Task to complete>
Count up the lines below in which the string "built" appears. The reply should be that number alone.

Recorded data:
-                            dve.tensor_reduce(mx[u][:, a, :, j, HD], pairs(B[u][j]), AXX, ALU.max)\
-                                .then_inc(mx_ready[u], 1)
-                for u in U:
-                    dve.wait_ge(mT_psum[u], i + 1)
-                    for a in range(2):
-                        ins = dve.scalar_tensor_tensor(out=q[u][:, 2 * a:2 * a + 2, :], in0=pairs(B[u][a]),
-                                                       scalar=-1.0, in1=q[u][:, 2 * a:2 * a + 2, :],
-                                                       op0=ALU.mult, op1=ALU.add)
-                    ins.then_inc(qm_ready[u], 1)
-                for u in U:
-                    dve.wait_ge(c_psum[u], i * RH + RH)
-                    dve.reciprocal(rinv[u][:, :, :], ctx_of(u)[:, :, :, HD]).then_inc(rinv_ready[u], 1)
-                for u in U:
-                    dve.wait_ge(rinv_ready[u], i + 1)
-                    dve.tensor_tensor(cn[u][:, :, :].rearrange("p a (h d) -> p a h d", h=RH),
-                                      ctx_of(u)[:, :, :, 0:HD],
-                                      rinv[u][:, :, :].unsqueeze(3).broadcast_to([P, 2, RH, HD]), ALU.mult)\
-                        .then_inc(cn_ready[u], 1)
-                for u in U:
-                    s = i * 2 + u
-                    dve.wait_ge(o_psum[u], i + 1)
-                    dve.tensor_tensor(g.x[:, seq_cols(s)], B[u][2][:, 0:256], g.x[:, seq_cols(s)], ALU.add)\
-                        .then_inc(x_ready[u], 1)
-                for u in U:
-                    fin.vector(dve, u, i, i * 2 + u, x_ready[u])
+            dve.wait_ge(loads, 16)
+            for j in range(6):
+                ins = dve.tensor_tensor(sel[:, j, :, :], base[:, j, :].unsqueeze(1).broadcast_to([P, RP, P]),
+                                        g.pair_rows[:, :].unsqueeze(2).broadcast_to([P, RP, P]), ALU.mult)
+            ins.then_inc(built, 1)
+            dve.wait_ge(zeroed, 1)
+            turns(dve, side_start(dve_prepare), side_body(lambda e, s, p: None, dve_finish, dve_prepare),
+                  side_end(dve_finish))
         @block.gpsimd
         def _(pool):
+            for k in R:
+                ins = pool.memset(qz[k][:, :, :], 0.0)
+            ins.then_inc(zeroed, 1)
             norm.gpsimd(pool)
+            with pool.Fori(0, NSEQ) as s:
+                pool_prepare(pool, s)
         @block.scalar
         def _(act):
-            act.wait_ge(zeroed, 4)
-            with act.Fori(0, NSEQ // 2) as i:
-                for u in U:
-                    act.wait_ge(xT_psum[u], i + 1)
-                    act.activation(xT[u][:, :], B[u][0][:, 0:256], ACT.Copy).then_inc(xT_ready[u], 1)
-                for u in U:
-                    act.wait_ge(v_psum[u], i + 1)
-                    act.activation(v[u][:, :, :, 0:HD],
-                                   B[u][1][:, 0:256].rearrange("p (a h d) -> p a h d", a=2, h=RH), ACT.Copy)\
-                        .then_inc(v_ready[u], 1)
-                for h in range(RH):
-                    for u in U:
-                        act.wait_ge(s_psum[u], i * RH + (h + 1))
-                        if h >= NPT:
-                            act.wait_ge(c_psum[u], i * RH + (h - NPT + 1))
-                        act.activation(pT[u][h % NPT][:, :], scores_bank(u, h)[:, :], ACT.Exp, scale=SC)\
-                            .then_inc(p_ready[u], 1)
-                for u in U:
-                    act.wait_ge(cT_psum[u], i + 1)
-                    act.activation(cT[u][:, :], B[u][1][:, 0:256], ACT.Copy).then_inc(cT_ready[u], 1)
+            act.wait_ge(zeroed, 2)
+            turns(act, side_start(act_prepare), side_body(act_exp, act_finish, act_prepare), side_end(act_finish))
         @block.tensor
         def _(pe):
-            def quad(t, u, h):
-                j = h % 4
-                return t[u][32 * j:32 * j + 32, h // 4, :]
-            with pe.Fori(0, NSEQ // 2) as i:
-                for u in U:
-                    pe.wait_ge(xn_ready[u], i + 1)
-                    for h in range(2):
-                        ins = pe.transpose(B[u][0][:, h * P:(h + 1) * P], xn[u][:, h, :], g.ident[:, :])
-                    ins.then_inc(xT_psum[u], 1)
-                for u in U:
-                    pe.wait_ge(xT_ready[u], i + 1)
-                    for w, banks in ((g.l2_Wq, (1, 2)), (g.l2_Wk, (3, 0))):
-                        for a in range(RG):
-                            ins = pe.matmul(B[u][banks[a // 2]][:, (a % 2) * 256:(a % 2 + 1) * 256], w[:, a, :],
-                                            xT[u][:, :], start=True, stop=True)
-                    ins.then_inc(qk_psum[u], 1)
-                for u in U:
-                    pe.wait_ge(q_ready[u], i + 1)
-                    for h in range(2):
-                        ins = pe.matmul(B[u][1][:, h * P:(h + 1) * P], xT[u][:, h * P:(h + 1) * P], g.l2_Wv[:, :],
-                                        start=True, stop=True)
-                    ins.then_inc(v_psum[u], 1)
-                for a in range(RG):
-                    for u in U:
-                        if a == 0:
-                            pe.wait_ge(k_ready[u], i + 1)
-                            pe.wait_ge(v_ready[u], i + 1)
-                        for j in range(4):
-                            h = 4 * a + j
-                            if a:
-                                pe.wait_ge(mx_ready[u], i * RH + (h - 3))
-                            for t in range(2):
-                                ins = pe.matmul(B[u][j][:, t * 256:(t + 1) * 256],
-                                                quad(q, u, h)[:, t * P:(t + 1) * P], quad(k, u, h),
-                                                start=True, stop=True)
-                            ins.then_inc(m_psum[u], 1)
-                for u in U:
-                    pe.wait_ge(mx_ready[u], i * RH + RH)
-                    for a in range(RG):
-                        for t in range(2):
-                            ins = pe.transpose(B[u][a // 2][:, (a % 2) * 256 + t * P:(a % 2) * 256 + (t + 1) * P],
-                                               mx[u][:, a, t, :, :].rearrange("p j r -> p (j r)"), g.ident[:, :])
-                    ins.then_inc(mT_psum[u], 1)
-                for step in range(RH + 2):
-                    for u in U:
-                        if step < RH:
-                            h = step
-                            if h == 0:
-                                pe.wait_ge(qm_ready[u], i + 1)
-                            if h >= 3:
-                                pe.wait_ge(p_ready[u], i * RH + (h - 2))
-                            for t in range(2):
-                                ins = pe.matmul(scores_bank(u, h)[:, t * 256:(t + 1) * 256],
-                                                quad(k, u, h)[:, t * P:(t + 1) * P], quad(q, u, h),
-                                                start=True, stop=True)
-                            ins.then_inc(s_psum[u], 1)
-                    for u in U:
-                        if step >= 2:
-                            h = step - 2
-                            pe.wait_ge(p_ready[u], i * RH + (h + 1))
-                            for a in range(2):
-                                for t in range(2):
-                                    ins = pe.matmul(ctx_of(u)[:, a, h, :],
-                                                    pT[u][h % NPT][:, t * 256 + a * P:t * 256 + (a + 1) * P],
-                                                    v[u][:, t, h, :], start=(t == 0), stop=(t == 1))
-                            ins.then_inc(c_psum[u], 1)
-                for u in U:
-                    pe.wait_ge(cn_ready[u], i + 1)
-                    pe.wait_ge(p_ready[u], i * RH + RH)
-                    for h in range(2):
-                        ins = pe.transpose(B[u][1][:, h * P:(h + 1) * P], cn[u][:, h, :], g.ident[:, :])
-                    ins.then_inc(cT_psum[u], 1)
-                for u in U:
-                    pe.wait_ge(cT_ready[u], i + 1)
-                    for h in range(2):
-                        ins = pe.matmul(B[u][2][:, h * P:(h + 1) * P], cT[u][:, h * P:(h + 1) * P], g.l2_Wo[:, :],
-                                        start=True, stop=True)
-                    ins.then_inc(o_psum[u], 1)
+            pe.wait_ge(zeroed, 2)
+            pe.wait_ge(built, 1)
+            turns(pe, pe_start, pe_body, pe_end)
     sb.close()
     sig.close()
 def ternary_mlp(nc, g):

Exercise result>
2